LeBron needs to win a title, in Cleveland. Not to prove anything to himself or to secure his place as one of the best, but so that a horde of irrational fanatics in the state of Ohio will look at him as more than "slightly more successful Bernie Kosar." And also to get fans of Cleveland sports to shut the hell up about what somehow unexpected new indignity they've suffered this time. But mostly to get a 50-ish year old monkey off their backs.
LeBron James grew up with this in Akron, and I'm sure that he knows (maybe better than anyone) that in the minds of many very passionate, very stupid people, merely being an insane, undeniably transcendent player who will echo through the annals of sports history is simply not enough to compete with Cardale Jones, third string QB.
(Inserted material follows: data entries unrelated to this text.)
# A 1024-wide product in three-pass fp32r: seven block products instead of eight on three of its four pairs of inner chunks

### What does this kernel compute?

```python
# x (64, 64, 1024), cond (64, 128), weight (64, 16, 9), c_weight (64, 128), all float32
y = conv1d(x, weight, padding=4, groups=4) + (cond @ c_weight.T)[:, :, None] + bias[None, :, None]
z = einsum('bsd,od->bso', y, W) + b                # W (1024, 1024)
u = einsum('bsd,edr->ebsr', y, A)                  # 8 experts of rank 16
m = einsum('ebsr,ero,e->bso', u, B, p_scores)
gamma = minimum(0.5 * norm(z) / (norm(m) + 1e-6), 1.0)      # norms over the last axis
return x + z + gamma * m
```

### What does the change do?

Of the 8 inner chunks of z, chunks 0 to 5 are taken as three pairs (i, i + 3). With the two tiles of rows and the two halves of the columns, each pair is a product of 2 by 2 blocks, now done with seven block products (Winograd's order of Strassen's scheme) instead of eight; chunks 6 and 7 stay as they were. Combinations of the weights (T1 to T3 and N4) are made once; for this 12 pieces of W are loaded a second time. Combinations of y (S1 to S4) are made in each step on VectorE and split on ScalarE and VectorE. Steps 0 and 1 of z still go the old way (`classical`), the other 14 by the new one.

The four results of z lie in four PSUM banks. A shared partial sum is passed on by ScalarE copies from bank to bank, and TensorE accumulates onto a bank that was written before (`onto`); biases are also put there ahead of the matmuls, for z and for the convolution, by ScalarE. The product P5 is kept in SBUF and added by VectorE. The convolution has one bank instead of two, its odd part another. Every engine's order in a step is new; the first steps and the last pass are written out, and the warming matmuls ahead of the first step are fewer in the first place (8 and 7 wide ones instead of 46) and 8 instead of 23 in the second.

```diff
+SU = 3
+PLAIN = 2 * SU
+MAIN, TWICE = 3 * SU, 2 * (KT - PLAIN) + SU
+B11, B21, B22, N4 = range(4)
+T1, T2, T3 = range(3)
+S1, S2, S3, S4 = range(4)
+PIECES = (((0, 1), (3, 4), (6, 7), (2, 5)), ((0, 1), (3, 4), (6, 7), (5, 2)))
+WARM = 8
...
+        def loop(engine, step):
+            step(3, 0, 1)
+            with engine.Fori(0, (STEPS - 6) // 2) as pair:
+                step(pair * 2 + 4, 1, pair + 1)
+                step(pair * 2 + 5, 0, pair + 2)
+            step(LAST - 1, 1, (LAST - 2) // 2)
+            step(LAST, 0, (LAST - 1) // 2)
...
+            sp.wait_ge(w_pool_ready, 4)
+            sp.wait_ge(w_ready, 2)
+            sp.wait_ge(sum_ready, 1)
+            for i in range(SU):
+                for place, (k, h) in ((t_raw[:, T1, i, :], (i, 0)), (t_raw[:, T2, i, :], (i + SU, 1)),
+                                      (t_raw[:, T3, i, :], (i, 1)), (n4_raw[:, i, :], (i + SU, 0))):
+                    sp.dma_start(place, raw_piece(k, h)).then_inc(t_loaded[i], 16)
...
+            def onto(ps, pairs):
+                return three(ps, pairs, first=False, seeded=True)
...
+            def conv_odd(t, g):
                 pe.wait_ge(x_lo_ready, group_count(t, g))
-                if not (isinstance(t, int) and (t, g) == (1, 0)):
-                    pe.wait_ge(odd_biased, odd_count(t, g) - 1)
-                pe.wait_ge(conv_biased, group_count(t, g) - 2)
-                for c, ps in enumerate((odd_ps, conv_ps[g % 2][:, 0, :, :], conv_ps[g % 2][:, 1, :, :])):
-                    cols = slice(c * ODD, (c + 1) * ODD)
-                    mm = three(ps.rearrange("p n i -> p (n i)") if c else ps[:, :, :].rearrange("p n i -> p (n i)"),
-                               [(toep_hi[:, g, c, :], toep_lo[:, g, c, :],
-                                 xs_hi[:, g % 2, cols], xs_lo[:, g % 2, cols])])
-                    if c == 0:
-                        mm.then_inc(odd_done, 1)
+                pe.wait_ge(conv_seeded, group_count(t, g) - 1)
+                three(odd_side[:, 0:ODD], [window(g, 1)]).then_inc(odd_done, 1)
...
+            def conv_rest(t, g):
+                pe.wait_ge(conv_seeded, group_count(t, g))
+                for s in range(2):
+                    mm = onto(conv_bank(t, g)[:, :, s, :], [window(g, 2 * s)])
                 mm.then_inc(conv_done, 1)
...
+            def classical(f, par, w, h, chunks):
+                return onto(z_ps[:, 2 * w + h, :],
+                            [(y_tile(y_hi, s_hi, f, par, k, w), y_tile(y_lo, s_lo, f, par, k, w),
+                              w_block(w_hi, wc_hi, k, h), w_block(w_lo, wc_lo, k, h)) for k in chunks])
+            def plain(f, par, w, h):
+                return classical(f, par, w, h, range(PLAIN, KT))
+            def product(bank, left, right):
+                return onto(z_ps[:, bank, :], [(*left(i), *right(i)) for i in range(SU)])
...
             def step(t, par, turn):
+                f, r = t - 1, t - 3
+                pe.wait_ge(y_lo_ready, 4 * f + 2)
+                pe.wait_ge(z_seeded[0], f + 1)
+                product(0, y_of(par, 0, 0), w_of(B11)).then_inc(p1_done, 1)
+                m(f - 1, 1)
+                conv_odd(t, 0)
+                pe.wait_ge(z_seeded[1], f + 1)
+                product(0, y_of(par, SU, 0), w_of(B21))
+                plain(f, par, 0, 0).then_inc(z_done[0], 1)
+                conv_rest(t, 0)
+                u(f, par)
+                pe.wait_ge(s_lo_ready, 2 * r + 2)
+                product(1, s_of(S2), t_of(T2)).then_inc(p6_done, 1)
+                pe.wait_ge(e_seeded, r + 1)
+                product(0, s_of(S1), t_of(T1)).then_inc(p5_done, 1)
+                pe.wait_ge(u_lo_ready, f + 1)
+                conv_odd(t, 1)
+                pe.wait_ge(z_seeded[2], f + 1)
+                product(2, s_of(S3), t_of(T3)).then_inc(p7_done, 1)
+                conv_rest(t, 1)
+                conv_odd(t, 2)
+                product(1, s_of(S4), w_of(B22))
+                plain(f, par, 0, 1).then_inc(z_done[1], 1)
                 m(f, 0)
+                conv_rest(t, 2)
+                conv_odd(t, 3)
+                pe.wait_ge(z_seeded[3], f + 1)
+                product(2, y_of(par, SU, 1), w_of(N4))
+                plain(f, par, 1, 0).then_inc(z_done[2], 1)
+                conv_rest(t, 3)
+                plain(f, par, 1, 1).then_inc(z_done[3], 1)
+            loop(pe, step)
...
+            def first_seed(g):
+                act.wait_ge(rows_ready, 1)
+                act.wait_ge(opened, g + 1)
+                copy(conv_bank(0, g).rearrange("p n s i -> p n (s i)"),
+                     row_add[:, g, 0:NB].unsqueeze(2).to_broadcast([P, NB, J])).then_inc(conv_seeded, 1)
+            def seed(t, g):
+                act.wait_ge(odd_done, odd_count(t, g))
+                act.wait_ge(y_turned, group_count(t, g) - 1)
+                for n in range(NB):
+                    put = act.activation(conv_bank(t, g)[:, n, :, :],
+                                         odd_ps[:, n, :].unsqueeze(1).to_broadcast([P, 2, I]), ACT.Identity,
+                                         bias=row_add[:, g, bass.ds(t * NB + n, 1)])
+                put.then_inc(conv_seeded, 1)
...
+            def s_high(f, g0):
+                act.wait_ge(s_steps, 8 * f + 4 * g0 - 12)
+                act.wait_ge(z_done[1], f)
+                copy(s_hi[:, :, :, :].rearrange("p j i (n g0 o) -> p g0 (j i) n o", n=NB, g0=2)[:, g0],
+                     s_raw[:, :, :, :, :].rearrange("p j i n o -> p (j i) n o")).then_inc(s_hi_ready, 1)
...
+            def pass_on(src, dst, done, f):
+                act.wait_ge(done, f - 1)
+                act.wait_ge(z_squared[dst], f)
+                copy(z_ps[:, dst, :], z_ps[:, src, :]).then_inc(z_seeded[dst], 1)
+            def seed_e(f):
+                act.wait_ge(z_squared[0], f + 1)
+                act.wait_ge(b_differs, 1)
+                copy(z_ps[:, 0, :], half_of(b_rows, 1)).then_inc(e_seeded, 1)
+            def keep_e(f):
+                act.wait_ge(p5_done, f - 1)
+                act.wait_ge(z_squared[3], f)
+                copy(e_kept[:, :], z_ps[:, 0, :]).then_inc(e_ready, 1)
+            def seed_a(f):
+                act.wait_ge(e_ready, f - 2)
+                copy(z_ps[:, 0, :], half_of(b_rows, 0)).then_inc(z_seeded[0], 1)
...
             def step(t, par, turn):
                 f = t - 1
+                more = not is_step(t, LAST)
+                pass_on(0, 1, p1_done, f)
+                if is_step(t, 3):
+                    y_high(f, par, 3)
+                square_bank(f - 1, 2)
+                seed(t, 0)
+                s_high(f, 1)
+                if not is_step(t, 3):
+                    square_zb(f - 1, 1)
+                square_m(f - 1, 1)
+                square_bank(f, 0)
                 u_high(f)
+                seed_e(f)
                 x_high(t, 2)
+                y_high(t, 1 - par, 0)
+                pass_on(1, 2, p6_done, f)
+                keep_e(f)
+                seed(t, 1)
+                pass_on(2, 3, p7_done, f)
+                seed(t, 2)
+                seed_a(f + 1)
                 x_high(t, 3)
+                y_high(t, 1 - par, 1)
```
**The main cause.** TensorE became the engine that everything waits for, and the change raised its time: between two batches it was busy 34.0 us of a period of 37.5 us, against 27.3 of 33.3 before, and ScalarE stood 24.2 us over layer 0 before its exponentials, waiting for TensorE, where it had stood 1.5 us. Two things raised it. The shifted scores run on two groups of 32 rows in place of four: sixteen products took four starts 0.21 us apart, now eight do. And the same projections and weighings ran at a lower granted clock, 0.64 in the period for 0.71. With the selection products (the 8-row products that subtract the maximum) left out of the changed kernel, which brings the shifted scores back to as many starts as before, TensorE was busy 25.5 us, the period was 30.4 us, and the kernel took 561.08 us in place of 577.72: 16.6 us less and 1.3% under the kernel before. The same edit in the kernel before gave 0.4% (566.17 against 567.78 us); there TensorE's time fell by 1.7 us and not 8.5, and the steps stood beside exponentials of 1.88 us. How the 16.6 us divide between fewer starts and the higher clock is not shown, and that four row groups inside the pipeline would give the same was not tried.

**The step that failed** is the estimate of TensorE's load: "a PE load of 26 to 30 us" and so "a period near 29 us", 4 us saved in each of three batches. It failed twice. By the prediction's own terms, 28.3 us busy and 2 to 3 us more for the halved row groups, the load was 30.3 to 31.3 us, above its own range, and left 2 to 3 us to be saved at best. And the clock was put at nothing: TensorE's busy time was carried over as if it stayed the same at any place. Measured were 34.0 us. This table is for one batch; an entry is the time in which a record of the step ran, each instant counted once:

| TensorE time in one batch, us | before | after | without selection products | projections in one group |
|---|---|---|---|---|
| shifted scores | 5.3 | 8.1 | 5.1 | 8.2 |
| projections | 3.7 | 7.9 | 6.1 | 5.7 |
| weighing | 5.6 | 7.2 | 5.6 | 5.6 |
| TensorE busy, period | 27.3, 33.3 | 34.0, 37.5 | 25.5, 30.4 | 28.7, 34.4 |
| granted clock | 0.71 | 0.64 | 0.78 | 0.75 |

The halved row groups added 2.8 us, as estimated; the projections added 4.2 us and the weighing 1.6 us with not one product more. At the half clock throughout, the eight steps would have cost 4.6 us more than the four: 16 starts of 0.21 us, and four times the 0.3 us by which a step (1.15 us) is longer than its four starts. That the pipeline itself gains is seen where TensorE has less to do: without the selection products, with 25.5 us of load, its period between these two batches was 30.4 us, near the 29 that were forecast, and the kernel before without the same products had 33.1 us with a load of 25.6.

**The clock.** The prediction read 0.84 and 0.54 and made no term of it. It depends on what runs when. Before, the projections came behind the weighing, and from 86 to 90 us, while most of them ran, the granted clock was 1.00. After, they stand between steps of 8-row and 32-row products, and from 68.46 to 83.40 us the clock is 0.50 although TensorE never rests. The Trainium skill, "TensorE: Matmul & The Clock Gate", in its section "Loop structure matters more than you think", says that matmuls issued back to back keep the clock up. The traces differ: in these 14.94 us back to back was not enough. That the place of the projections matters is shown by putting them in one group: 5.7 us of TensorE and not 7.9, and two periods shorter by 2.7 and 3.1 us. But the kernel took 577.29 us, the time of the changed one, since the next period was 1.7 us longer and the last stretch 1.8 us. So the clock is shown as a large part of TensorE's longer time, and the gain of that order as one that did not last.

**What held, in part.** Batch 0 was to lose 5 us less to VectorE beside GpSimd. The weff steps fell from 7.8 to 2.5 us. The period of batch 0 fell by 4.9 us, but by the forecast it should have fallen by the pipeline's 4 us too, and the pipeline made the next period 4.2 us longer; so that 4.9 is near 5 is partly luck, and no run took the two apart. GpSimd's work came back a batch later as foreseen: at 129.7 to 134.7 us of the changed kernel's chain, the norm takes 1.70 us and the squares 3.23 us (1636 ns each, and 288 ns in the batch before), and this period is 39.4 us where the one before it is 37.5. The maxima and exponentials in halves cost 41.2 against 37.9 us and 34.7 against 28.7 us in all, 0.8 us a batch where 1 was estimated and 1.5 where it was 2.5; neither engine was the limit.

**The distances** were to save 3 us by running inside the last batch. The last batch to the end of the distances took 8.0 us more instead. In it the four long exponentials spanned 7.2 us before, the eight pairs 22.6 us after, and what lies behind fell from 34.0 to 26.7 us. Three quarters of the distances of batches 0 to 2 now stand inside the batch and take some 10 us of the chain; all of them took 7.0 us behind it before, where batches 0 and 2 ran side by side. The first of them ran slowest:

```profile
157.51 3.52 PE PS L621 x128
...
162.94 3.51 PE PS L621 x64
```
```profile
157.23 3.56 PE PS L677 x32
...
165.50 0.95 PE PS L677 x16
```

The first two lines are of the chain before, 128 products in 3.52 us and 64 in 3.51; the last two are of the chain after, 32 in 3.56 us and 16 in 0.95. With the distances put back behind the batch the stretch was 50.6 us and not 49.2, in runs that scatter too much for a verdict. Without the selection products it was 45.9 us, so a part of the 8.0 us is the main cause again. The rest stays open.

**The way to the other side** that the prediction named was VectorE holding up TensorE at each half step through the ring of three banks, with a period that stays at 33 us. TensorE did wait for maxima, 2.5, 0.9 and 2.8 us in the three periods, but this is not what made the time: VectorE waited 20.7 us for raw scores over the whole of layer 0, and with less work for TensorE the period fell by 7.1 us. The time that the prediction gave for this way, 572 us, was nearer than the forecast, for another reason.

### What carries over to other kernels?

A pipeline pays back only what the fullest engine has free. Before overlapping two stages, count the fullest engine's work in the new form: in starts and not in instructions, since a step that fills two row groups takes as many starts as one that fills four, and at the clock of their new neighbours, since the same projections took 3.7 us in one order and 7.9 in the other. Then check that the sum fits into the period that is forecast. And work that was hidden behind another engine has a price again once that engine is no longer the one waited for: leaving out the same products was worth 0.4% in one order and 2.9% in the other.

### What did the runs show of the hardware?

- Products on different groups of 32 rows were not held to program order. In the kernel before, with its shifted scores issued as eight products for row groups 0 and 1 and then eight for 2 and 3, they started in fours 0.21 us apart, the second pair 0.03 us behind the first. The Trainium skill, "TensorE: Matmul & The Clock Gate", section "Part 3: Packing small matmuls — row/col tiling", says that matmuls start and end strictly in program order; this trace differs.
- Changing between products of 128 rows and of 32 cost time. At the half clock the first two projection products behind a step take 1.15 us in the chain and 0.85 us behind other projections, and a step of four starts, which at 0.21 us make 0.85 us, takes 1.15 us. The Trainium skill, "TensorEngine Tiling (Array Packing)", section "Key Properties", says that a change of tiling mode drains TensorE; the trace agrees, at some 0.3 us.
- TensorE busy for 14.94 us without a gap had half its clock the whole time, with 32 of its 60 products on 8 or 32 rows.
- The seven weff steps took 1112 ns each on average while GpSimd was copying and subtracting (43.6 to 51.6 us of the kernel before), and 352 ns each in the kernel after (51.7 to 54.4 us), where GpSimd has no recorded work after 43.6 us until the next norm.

Standing in his way is a record-setting Golden State team with the most complete starting lineup the NBA has seen in about 20 years, buoyed by the league MVP, a maddeningly efficient pop-a-shot No. 2, and a guy who really likes to punch people in the dick. They will be playing at home and with a youthful confidence only possessed by the very talented and/or the very stupid. Or maybe just by a team that knows they haven't lost three games in a row since Nov. 23, 2013.
It's probably not going to happen. The Cavs could lose by 17, buried underneath a blizzard of Curry threeballs and their own frustration, slowly turning against each other like some crappy remake of John Carpenter's The Thing until it's just LeBron James and Timofey Mozgov starting at each other in the snow, trying to figure out who's infected and therefore doomed.
Or, maybe, LeBron somehow wins the damn thing, ascends into heaven, and brings our entire dumb state along as his posse.